The other documents present a closer question. Most recently, in a pleading to this court, Vicor has offered the following explanation of the screening snafus in Unitrode: The paralegal in charge of the initial document screening for attorney privilege was, unbeknownst to Vicor's firm Fish Richardson, going through "significant emotional difficulties" during the document review process that severely impaired her job performance and resulted in a mental breakdown (possibly caused by alcoholism) within the next few months after the document review. She was eventually fired for absenteeism. This explanation was not available to Magistrate Judge Bowler because trial counsel at Goodwin Procter discovered the problem after the proceedings before her. However, there were additional errors by other people both at Fish Richardson and at Goodwin Procter. For example, Fish Richardson culled a subset of potentially privileged documents from the complete set and put the eighteen documents in a "Redweld" folder, which was unlabeled, unindexed, and unsegregated. After Fish Richardson completed its screening process, it transmitted all documents to Goodwin Procter between January 2001 and April 2001. Goodwin Procter, unaware of the "Redweld eighteen," re-screened for privilege using only the Fish Richardson index, not the documents themselves. In addition, Goodwin Procter reviewed the actual documents to make sure the privileged ones, as indexed, had been pulled. However, Vicor lawyers never did a fresh screening of the documents for privilege. Therefore, the unindexed, privileged documents fell below the Goodwin Procter radar screen, undetected. No one at Goodwin Procter noticed the Feigenbaum and Prager letters. In July, 2001, these ten boxes of documents, including the privileged documents in the Redweld, were produced to Lucent after having been produced to Power-One.

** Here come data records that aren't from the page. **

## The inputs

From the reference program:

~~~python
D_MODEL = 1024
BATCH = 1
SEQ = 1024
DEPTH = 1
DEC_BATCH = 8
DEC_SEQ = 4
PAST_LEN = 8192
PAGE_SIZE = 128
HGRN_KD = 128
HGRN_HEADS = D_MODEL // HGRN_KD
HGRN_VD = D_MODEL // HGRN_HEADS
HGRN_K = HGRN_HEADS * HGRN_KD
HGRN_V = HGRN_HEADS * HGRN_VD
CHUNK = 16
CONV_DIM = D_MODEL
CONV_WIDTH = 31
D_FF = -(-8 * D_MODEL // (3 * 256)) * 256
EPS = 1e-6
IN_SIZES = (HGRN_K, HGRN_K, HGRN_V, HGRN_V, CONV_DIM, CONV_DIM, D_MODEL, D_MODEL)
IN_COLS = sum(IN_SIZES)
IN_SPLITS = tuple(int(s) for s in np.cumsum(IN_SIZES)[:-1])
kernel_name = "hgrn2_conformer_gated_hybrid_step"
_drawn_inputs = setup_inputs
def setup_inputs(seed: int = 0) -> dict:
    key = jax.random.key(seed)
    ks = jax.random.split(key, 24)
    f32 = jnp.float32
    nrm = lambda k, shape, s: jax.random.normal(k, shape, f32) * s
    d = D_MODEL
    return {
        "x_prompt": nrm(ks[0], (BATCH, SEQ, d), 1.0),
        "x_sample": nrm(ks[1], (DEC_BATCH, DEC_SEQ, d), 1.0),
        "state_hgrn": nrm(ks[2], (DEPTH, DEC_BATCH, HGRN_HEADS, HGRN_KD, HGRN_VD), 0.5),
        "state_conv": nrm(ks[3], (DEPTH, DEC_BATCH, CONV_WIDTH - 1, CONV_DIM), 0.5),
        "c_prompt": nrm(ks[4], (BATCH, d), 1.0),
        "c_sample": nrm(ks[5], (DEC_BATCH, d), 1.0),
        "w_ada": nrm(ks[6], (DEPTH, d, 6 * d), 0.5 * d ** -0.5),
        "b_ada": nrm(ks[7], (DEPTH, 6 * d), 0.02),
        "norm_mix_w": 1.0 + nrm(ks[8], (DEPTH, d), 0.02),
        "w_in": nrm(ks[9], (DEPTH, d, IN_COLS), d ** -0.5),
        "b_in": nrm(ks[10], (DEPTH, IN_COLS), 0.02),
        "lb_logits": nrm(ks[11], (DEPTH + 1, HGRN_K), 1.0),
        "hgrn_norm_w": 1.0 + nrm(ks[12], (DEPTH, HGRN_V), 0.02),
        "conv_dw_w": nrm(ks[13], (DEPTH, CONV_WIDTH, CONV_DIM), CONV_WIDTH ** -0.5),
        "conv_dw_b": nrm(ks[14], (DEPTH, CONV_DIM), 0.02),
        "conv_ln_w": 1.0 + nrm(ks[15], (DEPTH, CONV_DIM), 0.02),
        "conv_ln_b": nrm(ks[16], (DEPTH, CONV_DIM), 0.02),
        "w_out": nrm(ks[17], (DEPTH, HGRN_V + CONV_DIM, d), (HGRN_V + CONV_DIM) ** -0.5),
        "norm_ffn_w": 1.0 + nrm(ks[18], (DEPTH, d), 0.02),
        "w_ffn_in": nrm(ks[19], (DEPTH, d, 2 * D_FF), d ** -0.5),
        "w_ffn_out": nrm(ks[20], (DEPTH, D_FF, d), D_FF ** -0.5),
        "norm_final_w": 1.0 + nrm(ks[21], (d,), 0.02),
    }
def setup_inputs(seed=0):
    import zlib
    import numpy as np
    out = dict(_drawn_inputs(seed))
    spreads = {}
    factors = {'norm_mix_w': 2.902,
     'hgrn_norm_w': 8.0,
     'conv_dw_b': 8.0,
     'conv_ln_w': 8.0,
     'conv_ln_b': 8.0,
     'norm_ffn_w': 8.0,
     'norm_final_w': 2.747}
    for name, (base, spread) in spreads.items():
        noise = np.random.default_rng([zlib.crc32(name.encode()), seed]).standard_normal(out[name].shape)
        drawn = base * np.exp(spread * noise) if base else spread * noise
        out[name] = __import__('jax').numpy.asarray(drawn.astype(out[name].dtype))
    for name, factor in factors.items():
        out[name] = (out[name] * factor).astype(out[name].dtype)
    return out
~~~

At some point, the paralegal's termination under troubling circumstances, coupled with Judge Neiman's admonition on May 31, 2000, should have created a flag that the documents needed to be re-screened for privilege, one-by-one, by an attorney. The only question is whether the omission is merely negligent or grossly negligent. The magistrate judge's ruling did not make fact-findings regarding different categories of documents. Based on the full record before me, I cannot conclude that this failure to re-screen arises to the level of gross negligence. With respect to the Redweld documents (other than the Feigenbaum letter) the problem appears to be coordination between co-counsel: there were too many cooks in the kitchen. While the communication between Goodwin Procter and Fish Richardson was inadequate, I hold that the magistrate's conclusion of gross negligence with respect to the Redweld documents was clearly erroneous. Further, the request for return of the "Redweld eighteen" was promptly made after discovery of the flawed document production. Accordingly, I find no waiver with respect to these eighteen documents unless they fall into another category (like the Feigenbaum letter).

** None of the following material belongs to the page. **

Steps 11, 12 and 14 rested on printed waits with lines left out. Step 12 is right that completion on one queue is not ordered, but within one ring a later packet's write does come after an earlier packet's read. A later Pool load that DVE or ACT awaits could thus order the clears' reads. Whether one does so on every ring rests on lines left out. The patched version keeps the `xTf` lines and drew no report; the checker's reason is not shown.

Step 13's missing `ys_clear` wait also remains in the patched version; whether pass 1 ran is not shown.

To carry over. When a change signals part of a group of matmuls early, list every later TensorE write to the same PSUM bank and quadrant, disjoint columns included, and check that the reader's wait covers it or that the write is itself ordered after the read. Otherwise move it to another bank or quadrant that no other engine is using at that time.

Finally, I come to a third category of documents. Remarkably, after this very dispute arose before Judge Bowler in the Lucent litigation, additional documents were produced to another alleged infringer, Artesyn Technologies, Inc. Any privileged documents produced after the Lucent snafu came to light on October 12, 2001 can only be characterized as gross negligence or recklessness. At that point, an attorney should have promptly scrutinized all the documents in the production to all parties. Therefore, copies of any privileged documents produced after October 2001 to any party need not be returned, and the privilege has been waived. Further, any documents produced before October 2001 to any party, the return of which was not requested until after October 2001, need not be returned because the request was not prompt.

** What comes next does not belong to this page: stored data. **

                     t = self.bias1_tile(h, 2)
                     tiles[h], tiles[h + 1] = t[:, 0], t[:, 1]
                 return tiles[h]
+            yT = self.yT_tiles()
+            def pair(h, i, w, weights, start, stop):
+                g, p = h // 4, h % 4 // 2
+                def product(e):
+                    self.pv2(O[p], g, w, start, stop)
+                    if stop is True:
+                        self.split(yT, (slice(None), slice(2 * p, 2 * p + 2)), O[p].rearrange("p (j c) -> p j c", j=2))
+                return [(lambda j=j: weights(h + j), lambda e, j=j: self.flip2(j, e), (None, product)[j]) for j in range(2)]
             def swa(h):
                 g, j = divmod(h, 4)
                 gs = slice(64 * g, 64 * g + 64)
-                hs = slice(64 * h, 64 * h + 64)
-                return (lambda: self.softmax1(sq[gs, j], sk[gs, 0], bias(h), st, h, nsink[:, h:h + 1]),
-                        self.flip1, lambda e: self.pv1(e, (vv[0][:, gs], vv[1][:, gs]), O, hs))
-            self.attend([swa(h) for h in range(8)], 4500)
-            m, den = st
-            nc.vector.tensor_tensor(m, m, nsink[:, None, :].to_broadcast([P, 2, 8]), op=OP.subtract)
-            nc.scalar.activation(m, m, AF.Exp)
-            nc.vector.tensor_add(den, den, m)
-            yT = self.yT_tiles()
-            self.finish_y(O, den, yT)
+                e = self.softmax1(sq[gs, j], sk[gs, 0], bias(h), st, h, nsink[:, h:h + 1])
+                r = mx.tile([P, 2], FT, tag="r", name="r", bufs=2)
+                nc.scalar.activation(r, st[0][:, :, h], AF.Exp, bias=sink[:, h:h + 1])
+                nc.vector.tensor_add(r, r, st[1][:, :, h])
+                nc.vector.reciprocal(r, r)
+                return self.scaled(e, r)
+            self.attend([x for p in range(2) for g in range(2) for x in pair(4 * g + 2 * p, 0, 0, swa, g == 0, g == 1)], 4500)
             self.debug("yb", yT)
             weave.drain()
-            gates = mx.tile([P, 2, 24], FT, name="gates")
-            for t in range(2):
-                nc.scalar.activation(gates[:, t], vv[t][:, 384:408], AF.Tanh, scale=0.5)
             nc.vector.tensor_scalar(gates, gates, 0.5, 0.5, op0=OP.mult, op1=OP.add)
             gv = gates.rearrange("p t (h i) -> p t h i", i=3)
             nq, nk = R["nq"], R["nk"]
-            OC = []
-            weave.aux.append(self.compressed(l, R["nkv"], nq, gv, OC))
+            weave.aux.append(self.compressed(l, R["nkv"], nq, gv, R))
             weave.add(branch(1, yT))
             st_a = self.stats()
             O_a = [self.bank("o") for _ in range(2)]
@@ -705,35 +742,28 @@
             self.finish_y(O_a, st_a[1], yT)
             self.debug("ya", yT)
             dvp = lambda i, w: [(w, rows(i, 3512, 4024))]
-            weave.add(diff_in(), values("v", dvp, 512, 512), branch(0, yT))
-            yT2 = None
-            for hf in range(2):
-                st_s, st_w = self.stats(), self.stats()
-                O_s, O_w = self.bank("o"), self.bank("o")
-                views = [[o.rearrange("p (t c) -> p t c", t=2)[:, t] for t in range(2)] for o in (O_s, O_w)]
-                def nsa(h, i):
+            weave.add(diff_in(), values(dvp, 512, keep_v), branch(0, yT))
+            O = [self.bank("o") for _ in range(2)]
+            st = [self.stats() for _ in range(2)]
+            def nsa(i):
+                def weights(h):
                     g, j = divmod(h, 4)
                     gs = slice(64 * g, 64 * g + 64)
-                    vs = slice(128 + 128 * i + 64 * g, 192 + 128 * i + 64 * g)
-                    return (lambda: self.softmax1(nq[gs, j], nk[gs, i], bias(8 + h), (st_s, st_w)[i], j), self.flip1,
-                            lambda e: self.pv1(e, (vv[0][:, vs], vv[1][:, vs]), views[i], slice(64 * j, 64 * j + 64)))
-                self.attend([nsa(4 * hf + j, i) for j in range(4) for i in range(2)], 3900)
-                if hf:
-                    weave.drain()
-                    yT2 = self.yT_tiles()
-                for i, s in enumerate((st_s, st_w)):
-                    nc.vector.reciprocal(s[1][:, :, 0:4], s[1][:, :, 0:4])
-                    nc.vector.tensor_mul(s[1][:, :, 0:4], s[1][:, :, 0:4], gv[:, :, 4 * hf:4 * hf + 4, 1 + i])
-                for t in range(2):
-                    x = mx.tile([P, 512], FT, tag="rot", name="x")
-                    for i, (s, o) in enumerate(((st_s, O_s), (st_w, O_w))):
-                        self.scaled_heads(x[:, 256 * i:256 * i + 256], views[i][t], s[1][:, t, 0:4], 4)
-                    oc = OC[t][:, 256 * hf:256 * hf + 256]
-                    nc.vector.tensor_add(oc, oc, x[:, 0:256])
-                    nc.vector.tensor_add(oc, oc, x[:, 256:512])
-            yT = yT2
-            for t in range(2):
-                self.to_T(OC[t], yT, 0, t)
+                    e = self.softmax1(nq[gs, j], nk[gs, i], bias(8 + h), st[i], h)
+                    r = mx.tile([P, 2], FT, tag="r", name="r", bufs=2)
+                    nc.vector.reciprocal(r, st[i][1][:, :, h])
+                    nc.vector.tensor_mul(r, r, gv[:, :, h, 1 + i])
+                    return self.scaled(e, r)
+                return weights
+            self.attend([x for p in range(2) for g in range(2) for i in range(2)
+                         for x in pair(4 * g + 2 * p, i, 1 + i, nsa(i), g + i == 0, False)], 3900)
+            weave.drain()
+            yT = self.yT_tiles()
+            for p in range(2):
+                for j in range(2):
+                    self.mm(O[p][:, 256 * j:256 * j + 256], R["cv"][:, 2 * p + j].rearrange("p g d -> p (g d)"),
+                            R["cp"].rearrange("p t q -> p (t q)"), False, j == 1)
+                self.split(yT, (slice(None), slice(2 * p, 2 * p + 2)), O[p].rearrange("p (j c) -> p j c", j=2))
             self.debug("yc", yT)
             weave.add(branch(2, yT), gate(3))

To recap, the Court (1) denies the request to return the Feigenbaum and Prager letters; (2) allows the request to return the other privileged documents in the Redweld produced to Lucent; (3) denies the request to return any privileged documents produced to any party after Vicor discovered the Lucent problem on October 12, 2001; and (4) denies the request to return any privileged documents made after October 2001.

D. Subject Matter Waiver

Given my finding that Vicor's disclosures of certain documents were not "inadvertent" and therefore not shielded by the protective order, the remaining question is whether the magistrate's finding of a subject matter waiver with respect to the Feigenbaum, Prager and Unitrode documents, was contrary to law. Lucent points to the First Circuit's holding in Texaco Puerto Rico, Inc. v. Dept. of Consumer Affairs, that "[i]t is apodictic that inadvertent disclosures may work a waiver of the attorney-client privilege." 60 F.3d 867, 883 (1st Cir. 1995). See also In re Grand Jury Subpoena, 925 F. Supp. 849, 855 (D. Mass. 1995) (holding that "waiver of the privilege in an attorney-client communication extends to all other communications relating to the same subject matter"). Since the Texaco court opined that "[i]n general, a waiver premised on inadvertent disclosure will be deemed to encompass `all other such communications on the same subject,'" Lucent reasons, and I agree, that such a result should apply to disclosures deemed grossly negligent or reckless. Id. at 883-84, quoting Weil v. Investment/Indicators, Research Mgmt., Inc., 647 F.2d 18, 24 (9th Cir. 1981). Cf. Amgen, 190 F.R.D. at 293 (discussing Texaco but declining to address issue of subject matter waiver since parties did not directly raise the issue).

II. CONCLUSION AND ORDER

Plaintiffs' motion to set aside the Magistrate's Orders on the Motion for Finding of Waiver and to Compel Production of Documents Based on Waiver is ALLOWED in part and DENIED in part.


Summaries of

VLT, Inc. v. Lucent Technologies, Inc.

United States District Court, D. Massachusetts
Jan 21, 2003
Civil Action No. 00-11049-PBS (D. Mass. Jan. 21, 2003)
Case details for

VLT, Inc. v. Lucent Technologies, Inc.

Case Details

Full title:VLT, INC. and VICOR CORPORATION, Plaintiffs, v. LUCENT TECHNOLOGIES, INC.…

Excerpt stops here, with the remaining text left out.